A Leading Climate Scientist Expresses Doubt About the Veracity of the Global Warming Movement

A new book by a leading climate change scientist gives reason for hope that the light of truth is shedding a few rays into the dark, dystopian, ideologically driven pseudoscience known as global warming

With the 2023 publication of Climate Uncertainty and Risk: Rethinking Our Response, geoscientist Judith A. Curry, Ph.D., acknowledges that, in 2007, she “joined the consensus” in supporting the UN’s Intergovernmental Panel on Climate Change’s (IPCC) Fourth Assessment Report as “authoritative.” What changed her perspective was Climategate, the 2009 hacking and unauthorized release of emails from the Climatic Research Unit at the University of East Anglia. The email exchanges between climate scientists and IPCC authors confirmed her “concerns and suspicions” that “politics and personal agendas” had encroached on the IPCC assessment process.

In 2017, Curry resigned from a prestigious faculty position as chair of the School of Earth and Atmospheric Sciences at the Georgia Institute of Technology. “As a result of the polarization of climate science, I found that I had lost my love of science in the context of the academic ecosystem,” she admits.

Curry is currently employed in the private sector as president of Climate Forecast Applications Network (CFAN), a company she co-founded in 2006 under Georgia Tech’s VentureLab program. There she is involved in “real-world decision-making to manage weather- and climate-related risks.” She also created the highly respected blog Climate Etc., for which she has written numerous posts.

In her new book, Curry acknowledges that a changing climate “has been the norm throughout the Earth’s 4.6-billion-year history.” She refuses to abandon the idea that we humans “are also changing atmospheric composition by increasing the emissions of CO2 and other greenhouse gases,” but she adds an important caveat:

This redefinition of “climate change” to refer only to human-caused changes to the atmospheric composition has effectively eliminated natural climate change from the public discussion.

The result is that the common parlance refers to “climate change,” with no mention of natural climate variability. Any change that is observed over the past century is now implicitly assumed to be caused by human emissions to the atmosphere. This assumption leads to connecting every unusual weather or climate event to human-caused climate change from fossil fuel emissions. Having acknowledged that climate change is the “norm” throughout the Earth’s 4.6-billion-year history, Curry understands that this politicized attribution of all climate change to humans burning hydrocarbon fuels is nonsense.

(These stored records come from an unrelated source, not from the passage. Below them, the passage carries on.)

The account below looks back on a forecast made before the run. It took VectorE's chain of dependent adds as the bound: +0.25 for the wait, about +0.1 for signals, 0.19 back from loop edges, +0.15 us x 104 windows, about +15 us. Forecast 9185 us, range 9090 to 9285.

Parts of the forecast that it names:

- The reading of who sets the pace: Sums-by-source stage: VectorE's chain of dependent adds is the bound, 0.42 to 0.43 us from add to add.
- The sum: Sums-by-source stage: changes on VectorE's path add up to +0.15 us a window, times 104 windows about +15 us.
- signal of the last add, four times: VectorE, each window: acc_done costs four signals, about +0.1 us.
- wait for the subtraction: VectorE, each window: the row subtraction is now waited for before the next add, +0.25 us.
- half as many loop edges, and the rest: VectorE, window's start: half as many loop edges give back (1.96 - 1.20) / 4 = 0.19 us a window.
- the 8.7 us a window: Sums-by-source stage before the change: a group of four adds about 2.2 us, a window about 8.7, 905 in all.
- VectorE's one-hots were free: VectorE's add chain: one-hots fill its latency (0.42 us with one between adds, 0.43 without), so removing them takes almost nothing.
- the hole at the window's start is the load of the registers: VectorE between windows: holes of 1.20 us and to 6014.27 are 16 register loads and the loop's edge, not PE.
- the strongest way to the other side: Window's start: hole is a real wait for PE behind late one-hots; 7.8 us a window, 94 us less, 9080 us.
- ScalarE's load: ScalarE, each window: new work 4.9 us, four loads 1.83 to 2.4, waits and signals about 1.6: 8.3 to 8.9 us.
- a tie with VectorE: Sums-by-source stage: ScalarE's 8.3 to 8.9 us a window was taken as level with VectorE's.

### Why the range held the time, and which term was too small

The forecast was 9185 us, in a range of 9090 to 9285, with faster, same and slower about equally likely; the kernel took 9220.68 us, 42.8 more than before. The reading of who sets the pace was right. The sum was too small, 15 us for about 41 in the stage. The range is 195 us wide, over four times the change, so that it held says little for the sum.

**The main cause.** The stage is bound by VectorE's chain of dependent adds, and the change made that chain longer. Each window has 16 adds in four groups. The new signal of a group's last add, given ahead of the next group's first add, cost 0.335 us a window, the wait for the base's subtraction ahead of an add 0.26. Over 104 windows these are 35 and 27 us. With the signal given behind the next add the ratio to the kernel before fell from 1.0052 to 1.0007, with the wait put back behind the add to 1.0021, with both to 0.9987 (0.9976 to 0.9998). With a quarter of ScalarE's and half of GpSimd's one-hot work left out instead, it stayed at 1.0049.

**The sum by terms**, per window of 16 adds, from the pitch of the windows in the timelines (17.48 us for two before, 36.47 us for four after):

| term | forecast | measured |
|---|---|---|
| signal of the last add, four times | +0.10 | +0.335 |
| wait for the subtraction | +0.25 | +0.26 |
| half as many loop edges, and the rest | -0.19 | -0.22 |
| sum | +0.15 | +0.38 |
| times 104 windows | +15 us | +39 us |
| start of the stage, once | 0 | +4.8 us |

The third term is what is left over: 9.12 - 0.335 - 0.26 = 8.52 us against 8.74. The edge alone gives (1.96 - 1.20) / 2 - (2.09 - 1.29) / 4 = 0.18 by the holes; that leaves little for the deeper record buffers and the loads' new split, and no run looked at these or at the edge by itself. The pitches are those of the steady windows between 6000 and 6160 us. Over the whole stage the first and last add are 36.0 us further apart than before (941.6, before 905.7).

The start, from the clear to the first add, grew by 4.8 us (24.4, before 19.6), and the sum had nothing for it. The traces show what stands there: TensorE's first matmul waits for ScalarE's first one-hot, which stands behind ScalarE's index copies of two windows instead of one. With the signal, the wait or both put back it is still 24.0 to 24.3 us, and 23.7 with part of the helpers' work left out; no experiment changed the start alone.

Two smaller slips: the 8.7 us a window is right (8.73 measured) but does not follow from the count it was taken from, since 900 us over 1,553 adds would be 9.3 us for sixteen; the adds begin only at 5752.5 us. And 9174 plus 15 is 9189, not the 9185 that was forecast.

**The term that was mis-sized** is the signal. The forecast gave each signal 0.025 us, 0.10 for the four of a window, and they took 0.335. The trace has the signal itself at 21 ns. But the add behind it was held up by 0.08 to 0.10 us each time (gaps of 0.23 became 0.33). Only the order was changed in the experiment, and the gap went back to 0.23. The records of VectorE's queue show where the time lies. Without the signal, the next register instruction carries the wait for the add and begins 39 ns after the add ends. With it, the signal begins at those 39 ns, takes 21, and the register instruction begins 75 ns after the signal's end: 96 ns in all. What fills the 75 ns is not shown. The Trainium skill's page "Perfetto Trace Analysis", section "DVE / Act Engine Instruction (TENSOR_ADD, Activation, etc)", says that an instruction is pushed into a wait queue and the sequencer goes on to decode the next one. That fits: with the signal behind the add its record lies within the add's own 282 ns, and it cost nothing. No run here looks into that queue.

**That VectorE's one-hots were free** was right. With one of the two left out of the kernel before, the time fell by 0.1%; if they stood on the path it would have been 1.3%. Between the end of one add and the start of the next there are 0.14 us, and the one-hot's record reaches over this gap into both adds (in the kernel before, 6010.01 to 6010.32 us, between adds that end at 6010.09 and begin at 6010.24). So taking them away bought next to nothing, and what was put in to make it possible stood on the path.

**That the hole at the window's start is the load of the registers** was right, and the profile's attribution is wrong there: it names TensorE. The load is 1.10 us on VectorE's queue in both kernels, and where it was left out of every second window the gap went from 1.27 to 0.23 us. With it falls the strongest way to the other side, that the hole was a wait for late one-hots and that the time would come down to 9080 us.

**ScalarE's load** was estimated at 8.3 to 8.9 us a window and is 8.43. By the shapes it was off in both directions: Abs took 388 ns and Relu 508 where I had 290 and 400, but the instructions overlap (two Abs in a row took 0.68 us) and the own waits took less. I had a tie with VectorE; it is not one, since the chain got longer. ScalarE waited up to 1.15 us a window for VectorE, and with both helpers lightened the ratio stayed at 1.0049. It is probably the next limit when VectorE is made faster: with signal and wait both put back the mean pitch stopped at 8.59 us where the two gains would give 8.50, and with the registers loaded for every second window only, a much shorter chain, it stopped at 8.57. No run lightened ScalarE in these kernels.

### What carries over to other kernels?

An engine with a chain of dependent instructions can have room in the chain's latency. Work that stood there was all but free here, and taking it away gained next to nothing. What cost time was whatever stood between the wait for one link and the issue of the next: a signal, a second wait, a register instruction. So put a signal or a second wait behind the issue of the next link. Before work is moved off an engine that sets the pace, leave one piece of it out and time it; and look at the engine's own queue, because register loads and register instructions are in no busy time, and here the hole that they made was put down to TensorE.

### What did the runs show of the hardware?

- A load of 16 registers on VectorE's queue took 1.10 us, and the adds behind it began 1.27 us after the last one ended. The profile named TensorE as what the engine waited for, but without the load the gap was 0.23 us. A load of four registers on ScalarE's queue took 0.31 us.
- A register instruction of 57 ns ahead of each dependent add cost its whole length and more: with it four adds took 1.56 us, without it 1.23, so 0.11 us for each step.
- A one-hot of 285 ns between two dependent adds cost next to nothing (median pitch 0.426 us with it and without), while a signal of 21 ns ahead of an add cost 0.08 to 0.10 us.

The crux of Curry’s argument is mathematical, and her main goal is to redefine how computer-driven climate models are conceptualized. What Curry understands is what MIT mathematician and meteorologist Edward Norton Lorenz proved with what has become known as the “butterfly effect.” Lorenz demonstrated that the mathematics of climate involve nonlinear differential equations in which a change in an independent variable does not produce a deterministic outcome in related dependent variables.

In his book The Essence of Chaos, Lorenz also demonstrated that small differences in initial measurements can produce dramatic differences in climate model outcomes. So, a butterfly flapping wings in China might affect tornados developing in Kansas, but sometimes when a butterfly flaps its wings in China, there is no effect on tornados in Kansas. The flapping of wings is a small difference in an initial measurement that can cause a huge effect on climate outcomes. But the fact that the wings flapping in China does not always cause a tornado in Kansas is because the equations ruling climate are nonlinear, so sometimes the butterfly causes a tornado, and sometimes it does not.  

In other words, weather is not predictable, nor can we determine with precision the precise amount of global warming, if any, that will result from a given increase in atmospheric CO2.  This is why Curry abandoned the hope that climate can be modeled deterministically by a computer and, instead, insists that the uncertainties inherent in climate mean that, at best, our weather and climate predictions are uncertain, measurable only by probability theory.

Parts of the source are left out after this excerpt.